The methodical approach of this summary article derives from an extended literature study.

Not much original data collecting occurred. Rather, a body of scholarly papers, books, and

practitioner reports was closely examined to evaluate how reflective models might find use in

the classroom.

Teaching chemistry in Turkish international schools, I approached this review reflexively,

that is, with regard to how my cultural background, experiences, and identity shaped my

points of view. This captures Finlay's (2008) perspective on reflection as a process anchored

both socially and emotionally.

The development of my reflective and reflexive strategies has been much influenced by

classroom variety. Dealing with students from many cultural backgrounds not only increased

my awareness of their learning needs but also caused me to rethink and change my own

teaching strategies. This dynamic inspired me to look more closely how, in a scientific

environment, culture shapes communication, involvement, and interpretation. It has also

improved my reflexivity since I constantly assess the cultural presumptions included into my

instruction and aim to build more inclusive classrooms.

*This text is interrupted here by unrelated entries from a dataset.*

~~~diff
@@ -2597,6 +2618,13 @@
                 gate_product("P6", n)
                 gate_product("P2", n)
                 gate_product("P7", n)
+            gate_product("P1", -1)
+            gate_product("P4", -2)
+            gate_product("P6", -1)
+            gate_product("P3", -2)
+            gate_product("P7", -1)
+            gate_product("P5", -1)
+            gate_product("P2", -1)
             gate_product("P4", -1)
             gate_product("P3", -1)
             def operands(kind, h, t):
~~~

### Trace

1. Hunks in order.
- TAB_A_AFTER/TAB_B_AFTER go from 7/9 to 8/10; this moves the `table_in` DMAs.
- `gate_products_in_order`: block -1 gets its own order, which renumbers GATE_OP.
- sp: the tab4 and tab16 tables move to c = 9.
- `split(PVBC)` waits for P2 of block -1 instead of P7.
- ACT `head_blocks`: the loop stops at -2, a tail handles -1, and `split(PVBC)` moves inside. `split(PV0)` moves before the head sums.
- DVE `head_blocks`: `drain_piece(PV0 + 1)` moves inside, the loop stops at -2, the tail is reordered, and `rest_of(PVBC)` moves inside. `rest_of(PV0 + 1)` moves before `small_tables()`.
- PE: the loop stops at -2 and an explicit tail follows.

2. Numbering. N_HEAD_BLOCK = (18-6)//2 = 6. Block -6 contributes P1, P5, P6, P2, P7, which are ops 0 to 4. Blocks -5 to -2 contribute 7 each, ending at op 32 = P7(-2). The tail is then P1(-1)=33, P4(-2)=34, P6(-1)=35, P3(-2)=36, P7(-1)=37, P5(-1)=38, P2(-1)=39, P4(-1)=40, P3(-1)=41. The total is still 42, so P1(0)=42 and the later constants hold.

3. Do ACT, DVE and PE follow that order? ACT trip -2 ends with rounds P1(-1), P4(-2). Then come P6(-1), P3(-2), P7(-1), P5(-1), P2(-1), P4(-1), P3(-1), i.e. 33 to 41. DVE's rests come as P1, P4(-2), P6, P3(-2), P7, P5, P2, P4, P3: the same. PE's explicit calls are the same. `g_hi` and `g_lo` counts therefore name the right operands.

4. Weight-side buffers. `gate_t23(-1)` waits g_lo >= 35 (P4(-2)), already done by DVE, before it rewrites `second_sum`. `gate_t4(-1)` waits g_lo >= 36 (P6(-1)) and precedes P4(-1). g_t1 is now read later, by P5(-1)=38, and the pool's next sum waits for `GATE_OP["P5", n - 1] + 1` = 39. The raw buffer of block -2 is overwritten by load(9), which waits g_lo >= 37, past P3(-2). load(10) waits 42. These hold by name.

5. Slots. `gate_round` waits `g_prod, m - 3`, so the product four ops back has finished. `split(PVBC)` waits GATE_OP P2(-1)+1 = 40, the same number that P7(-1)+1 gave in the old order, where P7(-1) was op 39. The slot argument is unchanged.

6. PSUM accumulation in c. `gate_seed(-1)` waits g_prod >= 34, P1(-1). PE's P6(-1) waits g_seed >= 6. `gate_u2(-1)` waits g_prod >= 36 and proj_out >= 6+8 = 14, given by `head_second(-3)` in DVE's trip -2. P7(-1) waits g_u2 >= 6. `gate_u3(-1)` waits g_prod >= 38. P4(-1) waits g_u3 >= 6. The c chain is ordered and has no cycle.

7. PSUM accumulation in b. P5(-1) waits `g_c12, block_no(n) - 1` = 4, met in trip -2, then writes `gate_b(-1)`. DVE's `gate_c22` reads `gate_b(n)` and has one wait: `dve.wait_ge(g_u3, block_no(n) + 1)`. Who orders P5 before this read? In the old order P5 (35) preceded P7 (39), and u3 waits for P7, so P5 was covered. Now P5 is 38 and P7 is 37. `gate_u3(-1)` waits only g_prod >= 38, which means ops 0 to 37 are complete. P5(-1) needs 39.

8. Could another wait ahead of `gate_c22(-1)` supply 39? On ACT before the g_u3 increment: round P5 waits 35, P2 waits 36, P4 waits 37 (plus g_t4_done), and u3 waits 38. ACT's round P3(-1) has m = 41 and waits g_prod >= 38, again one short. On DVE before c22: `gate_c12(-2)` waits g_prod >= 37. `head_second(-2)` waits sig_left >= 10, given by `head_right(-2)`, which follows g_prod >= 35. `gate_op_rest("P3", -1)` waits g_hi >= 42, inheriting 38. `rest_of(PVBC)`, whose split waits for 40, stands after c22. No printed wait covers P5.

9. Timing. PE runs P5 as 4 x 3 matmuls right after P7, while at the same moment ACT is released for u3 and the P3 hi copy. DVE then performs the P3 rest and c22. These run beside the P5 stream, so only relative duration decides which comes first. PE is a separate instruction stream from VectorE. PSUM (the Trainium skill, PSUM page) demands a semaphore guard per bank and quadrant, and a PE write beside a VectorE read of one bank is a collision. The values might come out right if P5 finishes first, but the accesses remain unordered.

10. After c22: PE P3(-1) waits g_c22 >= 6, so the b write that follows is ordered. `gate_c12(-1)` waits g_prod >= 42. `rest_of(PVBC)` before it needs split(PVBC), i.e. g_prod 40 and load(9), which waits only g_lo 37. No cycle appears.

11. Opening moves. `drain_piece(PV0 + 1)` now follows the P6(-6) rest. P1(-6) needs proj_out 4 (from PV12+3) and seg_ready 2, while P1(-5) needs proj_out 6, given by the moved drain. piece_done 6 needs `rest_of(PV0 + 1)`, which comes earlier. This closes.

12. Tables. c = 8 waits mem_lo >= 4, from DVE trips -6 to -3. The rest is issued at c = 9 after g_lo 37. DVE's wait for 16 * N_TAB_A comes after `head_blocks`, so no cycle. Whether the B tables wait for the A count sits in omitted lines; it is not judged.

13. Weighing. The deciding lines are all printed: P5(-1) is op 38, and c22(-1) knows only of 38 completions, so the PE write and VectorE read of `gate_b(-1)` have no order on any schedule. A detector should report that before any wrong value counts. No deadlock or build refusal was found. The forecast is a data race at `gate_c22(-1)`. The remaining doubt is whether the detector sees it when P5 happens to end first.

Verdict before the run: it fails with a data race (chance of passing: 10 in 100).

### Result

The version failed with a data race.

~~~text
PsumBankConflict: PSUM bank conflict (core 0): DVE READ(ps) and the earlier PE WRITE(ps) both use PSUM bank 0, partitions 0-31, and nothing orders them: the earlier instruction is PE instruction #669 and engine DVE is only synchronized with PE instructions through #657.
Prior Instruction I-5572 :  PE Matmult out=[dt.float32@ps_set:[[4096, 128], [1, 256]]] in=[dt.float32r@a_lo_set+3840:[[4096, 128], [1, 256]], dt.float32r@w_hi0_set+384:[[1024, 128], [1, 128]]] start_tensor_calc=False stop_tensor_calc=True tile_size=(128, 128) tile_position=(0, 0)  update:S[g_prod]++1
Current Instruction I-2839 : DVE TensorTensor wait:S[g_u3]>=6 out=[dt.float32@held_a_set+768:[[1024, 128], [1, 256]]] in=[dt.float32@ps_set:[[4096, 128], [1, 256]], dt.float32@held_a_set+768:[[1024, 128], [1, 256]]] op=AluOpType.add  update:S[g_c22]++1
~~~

Moreover, teaching chemistry (with its focus on inquiry and experimentation) has given

students a natural chance to practise critical thinking. Especially in laboratories, these give

students a stage to hypothesise, test, ask difficult questions, and make decisions.

Encouragement of students to assess their operations and results helps them not only to

develop metacognitive ability but also to improve their subject knowledge. This fits the more

broad objectives of reflective teaching, in which the teacher and the student participate in an

ongoing development process.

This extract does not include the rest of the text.